3) The corollary to the ability to create a new member of the press at will is that we also don't have any capability of eliminating members of the press we don't like, nor can we prevent individual media organizations from choosing to be government lapdogs. The First Amendment gives them the right to parrot the government line if they so choose, and there is nothing that can (or should) be done to prevent that by law. You can advocate for boycotts, etc.., but those are doomed to fail. Media is sufficiently fragmented and niche-y at this point that a successful media organization only needs to appeal to a relatively small percentage of the citizenry to be successful. So as long as there is a faction that supports that POV, they'll survive. Maybe even thrive.
Again, most of what passes for news out there is controlled by seven major corporations. Those corporations are commonly controlled by one person or family who has the majority of stock in the corporation. That leaves us with a room full of people controlling the vast majority of the so-called information out there. You may (or may not be) free to post what you want on line, but the effects of this were readily apparent in the manifestation of mass panic during COVID, for example.
Yes there were alternatives, but people had to lose that deer-in-the-headlights attitude of doom so effectively imparted by the MSM to even be rational enough to look for other answers.

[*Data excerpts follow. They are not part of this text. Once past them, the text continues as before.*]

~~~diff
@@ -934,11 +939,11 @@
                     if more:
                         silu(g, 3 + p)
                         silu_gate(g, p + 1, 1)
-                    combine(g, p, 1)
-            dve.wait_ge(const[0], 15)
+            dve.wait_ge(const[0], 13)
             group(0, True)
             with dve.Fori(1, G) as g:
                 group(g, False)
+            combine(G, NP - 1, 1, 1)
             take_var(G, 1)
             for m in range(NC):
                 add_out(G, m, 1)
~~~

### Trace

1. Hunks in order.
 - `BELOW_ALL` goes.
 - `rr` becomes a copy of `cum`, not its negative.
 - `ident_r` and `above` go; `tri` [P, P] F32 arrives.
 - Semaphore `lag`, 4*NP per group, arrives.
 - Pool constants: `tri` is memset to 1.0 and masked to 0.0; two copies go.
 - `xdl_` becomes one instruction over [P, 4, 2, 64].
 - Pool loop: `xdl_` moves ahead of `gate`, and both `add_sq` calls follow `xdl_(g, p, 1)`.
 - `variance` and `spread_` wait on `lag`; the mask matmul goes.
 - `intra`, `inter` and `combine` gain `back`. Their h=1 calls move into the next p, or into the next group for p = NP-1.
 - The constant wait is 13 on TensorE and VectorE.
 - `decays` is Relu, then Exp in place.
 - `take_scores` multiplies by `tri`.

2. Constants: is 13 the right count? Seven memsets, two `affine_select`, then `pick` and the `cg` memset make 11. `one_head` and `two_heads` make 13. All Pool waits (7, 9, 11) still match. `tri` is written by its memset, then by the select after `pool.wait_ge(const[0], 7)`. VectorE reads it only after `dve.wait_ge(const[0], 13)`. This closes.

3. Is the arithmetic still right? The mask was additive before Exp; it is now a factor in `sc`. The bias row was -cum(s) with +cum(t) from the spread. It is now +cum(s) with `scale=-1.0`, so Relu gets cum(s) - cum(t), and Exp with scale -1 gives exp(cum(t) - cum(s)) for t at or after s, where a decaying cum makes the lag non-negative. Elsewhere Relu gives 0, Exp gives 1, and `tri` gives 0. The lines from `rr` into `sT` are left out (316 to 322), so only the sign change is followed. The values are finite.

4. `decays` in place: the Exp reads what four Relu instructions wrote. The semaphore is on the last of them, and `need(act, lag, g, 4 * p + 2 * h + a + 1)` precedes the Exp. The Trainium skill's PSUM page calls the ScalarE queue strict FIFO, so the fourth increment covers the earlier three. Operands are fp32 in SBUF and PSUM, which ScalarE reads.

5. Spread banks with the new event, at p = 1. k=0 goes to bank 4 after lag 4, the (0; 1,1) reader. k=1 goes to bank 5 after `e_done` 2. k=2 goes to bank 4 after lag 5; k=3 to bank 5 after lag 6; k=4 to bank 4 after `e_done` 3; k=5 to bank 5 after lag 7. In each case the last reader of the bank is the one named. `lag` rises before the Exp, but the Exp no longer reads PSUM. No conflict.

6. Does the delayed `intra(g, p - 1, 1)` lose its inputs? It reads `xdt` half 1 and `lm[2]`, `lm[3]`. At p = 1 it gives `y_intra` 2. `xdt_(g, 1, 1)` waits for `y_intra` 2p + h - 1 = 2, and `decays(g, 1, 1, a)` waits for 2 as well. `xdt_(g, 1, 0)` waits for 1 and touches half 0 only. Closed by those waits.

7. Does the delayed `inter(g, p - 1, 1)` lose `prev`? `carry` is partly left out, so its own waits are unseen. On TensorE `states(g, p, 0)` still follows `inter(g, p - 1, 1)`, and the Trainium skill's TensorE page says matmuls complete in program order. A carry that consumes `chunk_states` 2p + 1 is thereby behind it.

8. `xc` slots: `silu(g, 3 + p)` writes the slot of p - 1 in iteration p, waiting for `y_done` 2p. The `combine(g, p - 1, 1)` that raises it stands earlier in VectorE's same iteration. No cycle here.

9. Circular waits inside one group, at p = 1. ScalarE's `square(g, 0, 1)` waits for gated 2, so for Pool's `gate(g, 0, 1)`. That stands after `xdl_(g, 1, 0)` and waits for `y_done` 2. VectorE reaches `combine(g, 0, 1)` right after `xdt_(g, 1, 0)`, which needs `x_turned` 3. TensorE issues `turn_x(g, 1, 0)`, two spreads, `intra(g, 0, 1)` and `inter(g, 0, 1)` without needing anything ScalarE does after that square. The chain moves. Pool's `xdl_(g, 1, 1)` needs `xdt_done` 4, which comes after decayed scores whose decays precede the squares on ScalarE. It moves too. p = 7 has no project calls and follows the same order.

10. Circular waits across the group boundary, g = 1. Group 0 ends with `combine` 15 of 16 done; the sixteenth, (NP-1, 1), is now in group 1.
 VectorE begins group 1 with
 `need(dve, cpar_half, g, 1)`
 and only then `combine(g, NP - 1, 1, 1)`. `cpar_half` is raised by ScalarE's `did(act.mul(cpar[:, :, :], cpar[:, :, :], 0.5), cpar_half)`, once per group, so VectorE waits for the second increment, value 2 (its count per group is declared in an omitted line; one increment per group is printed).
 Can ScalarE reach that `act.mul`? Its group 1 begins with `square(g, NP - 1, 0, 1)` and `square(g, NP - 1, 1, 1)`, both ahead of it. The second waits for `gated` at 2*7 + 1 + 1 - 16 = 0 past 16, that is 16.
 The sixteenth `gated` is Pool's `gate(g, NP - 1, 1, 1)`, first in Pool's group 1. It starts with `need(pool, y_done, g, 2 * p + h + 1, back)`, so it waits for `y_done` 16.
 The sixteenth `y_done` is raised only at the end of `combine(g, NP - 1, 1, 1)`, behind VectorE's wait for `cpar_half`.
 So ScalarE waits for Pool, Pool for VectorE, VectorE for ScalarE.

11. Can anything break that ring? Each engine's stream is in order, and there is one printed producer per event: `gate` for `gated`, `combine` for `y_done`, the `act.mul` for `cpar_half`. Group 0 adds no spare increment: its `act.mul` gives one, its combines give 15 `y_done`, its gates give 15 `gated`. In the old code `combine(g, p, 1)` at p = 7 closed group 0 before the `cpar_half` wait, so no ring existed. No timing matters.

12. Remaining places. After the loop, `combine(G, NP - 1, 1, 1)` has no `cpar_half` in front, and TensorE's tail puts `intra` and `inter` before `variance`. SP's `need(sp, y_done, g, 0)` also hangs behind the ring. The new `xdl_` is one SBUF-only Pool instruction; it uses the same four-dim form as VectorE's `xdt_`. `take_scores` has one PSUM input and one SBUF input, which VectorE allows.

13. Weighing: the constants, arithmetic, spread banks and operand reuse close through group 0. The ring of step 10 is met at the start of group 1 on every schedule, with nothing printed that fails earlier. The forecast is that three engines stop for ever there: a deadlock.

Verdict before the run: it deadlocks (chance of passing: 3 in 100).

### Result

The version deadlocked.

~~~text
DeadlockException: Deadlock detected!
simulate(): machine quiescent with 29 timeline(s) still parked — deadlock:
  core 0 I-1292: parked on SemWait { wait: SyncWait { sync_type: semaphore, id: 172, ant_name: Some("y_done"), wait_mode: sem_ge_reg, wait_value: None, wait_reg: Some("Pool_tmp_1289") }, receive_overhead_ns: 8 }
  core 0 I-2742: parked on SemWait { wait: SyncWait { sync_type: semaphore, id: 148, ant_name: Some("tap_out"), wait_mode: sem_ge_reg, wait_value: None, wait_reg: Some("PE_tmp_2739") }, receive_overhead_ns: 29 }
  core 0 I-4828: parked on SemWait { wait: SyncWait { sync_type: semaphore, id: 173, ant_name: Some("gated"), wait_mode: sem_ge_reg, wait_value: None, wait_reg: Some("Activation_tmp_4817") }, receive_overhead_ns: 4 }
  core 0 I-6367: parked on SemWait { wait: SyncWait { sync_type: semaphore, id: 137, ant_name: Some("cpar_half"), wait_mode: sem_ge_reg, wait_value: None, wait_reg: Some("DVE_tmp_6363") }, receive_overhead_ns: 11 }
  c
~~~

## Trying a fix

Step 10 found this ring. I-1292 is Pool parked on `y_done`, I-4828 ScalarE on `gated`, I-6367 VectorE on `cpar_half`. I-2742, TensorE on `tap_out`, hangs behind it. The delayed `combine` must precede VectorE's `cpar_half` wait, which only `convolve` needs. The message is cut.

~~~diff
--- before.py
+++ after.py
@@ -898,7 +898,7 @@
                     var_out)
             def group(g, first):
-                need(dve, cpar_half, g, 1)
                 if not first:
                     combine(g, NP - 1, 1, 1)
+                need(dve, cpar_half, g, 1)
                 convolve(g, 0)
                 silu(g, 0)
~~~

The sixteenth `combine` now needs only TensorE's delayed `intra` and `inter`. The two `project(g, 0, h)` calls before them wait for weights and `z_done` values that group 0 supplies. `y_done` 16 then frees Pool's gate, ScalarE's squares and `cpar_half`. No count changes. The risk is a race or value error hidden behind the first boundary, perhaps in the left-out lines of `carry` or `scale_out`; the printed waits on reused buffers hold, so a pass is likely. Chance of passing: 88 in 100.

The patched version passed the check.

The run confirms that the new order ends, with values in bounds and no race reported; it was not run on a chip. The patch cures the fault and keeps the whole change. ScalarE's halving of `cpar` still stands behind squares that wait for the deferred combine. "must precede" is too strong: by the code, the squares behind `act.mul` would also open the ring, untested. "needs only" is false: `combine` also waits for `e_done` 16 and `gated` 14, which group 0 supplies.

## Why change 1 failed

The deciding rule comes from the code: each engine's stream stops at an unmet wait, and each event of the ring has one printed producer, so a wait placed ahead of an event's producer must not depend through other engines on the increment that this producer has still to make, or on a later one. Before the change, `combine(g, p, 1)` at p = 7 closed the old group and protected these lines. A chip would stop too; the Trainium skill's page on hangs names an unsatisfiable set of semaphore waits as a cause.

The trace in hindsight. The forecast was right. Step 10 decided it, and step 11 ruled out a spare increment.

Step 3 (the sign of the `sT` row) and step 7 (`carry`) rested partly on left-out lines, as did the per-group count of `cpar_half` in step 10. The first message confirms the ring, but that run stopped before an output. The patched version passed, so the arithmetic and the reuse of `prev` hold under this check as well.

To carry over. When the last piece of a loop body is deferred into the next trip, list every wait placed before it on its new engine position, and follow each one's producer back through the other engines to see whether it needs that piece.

I'm a scientist, and picked up on a few lies right out of the gate ("hydroxychloroquine kills" being notable, because I know someone who had been taking it for seven years who was then, and is still alive), so I went looking in the scientific journals for information, but not many people will do that, or can even interpret the results, check the validity of the conclusions based on the data, and verify whether the study was set up to produce a desired result or whether it did a fair and complete assessment of the question at hand. I saw a lot of 'bad' science done during COVID, and the number of scientific journal articles withdrawn/retracted in a short period of time has been unprecedented. But you won't read about that in the NYT, nor hear about it on ABCNNBCBS.
Okay, so I suppose I'd call all of those the "content creators", and for those groups who are all part of the press, I think thinking of them as an "institution" is just wrong.

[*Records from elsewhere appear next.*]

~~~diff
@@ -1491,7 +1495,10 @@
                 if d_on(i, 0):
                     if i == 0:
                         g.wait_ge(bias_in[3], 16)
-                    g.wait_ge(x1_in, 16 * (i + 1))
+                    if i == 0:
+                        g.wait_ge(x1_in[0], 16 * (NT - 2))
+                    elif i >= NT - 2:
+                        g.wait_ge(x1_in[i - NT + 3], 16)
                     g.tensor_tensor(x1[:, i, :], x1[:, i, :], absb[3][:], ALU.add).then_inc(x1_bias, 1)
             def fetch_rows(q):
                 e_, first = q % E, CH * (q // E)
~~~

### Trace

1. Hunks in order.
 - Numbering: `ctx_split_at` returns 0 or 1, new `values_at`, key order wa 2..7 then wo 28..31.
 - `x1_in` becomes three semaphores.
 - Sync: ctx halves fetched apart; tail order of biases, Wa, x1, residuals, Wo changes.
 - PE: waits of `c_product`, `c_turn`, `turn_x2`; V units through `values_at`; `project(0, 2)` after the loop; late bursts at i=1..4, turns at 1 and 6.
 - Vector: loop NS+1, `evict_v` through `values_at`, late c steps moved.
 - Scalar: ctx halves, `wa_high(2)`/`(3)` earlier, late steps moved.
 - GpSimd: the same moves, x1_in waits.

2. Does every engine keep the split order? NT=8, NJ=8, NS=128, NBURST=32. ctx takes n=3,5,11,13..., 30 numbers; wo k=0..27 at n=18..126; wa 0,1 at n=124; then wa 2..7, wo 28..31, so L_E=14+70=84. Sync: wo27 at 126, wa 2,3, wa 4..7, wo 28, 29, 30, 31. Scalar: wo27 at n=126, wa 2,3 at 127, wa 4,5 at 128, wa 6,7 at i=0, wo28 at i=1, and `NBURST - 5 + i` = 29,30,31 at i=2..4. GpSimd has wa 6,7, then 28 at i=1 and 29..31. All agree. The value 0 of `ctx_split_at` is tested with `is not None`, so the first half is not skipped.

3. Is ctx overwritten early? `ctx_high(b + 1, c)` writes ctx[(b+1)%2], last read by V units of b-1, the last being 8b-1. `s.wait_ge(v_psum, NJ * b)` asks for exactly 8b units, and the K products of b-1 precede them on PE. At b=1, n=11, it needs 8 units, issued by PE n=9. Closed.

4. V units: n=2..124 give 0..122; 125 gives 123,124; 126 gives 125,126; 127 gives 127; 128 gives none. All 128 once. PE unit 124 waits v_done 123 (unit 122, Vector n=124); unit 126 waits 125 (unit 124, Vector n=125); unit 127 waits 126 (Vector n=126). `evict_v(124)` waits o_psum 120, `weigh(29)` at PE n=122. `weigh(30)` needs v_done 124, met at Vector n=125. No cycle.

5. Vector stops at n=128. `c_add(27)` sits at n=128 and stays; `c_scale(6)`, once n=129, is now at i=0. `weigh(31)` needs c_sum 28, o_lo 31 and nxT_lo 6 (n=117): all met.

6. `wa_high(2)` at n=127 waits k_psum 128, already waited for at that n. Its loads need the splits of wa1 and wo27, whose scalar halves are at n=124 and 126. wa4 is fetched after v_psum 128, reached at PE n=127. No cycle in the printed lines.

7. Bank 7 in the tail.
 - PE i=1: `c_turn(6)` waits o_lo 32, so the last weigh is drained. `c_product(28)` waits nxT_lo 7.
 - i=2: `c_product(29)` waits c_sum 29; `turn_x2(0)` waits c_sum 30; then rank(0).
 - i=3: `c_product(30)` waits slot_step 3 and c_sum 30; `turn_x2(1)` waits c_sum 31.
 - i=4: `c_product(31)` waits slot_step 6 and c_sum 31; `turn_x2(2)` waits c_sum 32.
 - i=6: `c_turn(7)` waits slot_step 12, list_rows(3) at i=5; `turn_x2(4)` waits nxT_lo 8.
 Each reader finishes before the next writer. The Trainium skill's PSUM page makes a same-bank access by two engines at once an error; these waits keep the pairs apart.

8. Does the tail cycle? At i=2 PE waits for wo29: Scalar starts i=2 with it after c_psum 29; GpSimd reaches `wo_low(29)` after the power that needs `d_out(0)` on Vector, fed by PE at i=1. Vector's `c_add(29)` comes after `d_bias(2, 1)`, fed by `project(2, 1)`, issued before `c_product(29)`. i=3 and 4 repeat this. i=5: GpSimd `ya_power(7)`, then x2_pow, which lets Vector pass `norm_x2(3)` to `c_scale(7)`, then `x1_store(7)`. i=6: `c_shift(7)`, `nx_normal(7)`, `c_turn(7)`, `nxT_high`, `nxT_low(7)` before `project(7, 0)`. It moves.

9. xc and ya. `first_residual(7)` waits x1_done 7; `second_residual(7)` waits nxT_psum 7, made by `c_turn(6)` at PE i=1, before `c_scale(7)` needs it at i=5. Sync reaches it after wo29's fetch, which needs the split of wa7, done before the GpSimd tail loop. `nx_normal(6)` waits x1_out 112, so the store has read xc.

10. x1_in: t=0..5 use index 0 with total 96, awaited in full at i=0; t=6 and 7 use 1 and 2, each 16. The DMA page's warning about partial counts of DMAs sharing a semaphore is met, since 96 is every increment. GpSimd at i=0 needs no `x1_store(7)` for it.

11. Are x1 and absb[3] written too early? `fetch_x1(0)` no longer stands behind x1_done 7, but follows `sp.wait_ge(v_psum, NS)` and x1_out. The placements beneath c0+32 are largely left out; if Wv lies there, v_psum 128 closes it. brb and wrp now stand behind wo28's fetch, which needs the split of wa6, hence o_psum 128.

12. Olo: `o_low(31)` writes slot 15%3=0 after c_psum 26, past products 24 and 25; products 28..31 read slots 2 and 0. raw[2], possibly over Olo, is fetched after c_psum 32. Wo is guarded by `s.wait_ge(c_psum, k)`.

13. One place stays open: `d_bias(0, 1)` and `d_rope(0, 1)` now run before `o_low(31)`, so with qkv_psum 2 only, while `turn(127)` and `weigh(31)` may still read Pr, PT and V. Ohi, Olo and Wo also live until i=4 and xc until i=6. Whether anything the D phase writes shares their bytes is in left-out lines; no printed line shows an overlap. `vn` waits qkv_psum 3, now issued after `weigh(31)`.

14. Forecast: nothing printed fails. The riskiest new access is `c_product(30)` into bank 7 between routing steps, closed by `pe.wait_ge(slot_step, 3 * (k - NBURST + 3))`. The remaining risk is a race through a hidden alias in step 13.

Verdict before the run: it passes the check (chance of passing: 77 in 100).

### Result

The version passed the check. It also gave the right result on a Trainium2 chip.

As I have indicated, those 'content creators' for the mainstream media are limited to a handful of people who feed the upstream end of the wire services. That content is widely distributed through the handful of media networks that control the major markets. It is like finding scattered placer gold and following it upstream to the mother lode. Aside from local news and human interest stories unique to that local market, the vast majority of what you read in the papers is from one or two news wire services, and Gannet owns a tremendous chunk of the smaller newspaper market
https://en.wikipedia.org/wiki/List_of_assets_owned_by_Gannett along with USA Today. The others are the NYT, Tribune Publishing, Hearst, Bloomberg, Newscorp, Advance Publications, and Nash.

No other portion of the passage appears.